Soon after he was killed by hostile fire, Andreotta received a posthumous Bronze Star for his part in rescuing children at My Lai. The citation falsified what happened at My Lai by saying the children had been "hiding in a bunker located between friendly forces and hostile forces engaged in a heavy firefight." It went on to say "Andreotta's willingness to risk his life for innocent children and his bravery in action reflect great credit upon himself, his unit, the Americal Division, and the United States Army." Hugh Thompson's signature was forged on the eyewitness report.

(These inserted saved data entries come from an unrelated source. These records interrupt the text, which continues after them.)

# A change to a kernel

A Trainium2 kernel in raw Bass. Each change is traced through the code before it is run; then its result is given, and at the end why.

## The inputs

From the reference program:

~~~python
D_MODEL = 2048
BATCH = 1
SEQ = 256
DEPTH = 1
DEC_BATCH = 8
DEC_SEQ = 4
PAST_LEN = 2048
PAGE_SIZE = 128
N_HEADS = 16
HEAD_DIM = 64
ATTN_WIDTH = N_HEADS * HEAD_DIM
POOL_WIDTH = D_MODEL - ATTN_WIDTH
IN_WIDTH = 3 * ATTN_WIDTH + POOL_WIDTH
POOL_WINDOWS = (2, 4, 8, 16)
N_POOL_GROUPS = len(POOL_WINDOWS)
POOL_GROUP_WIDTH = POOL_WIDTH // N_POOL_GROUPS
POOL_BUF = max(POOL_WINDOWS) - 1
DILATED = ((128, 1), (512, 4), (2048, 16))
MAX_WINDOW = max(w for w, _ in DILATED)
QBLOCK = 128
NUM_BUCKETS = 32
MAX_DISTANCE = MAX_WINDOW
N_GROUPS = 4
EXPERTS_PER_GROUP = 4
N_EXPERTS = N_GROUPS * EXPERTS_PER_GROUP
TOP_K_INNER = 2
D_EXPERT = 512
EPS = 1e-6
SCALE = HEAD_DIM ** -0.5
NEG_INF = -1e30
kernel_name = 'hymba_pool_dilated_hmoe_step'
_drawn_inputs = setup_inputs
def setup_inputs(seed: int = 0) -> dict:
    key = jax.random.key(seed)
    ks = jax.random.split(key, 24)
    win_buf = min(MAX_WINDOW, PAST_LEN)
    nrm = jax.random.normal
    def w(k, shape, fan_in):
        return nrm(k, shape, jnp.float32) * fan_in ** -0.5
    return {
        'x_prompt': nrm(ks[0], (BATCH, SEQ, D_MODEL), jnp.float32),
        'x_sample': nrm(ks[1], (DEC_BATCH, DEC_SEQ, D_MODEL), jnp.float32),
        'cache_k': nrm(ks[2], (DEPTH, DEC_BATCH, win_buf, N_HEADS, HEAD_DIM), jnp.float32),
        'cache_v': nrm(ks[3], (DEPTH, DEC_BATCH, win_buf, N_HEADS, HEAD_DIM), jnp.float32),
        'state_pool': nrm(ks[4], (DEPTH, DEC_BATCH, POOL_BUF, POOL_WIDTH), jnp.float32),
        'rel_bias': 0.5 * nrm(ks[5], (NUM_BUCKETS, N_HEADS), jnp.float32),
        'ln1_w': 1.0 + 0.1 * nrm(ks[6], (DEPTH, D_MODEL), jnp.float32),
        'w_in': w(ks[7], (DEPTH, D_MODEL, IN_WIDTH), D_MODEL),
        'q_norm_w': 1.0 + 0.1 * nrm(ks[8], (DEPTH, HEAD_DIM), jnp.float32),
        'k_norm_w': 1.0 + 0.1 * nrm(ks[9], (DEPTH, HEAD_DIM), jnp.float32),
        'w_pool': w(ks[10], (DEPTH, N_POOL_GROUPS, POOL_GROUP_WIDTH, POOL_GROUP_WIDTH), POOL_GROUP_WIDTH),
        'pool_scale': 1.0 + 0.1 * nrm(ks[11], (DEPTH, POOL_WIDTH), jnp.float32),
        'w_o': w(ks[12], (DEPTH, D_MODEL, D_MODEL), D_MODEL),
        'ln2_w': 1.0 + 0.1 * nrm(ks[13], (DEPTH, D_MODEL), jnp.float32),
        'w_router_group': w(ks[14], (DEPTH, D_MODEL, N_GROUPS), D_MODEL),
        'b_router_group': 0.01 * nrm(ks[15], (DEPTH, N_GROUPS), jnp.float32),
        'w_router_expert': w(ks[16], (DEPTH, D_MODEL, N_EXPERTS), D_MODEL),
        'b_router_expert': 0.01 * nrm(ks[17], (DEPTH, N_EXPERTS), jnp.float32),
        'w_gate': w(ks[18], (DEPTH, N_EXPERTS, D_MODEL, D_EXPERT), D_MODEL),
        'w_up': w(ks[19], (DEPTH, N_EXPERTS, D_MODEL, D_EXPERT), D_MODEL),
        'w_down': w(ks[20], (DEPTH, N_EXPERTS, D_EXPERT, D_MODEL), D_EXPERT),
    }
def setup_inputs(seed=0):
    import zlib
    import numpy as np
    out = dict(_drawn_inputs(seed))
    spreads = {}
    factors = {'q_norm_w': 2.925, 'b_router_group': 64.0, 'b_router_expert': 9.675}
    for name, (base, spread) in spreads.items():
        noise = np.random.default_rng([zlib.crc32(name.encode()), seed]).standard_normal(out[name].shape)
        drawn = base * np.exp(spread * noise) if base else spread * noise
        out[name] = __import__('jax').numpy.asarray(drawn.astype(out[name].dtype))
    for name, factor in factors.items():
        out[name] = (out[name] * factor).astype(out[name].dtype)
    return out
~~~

Andreotta received a posthumous Courage of Conscience Award for his unusual bravery and compassion in helping, along with helicopter crewmen Hugh C. Thompson Jr. and Lawrence Coburn, to save civilian lives during the My Lai massacre in Vietnam in 1968.

Andreotta was posthumously awarded the Soldier's Medal in 1998 for his bravery in stopping the My Lai Massacre, along with Lawrence Colburn and Hugh Thompson, Jr. Since his mother was in ill health at the time, she accepted his award at her home at a later date. "It was the ability to do the right thing even at the risk of their personal safety that guided these soldiers to do what they did," then-Major General Michael Ackerman said at the ceremony. The three "set the standard for all soldiers to follow." Additionally on March 10, 1998, Senator Max Cleland (D-GA) entered a tribute to Thompson, Colburn and Andreotta into the record of the U.S. Senate. Cleland said the three men were "true examples of American patriotism at its finest."

His name appears on the Vietnam Veterans Memorial Wall on panel 48E, line 50. In 1999, his name was among nearly a million sent aboard the Stardust spacecraft.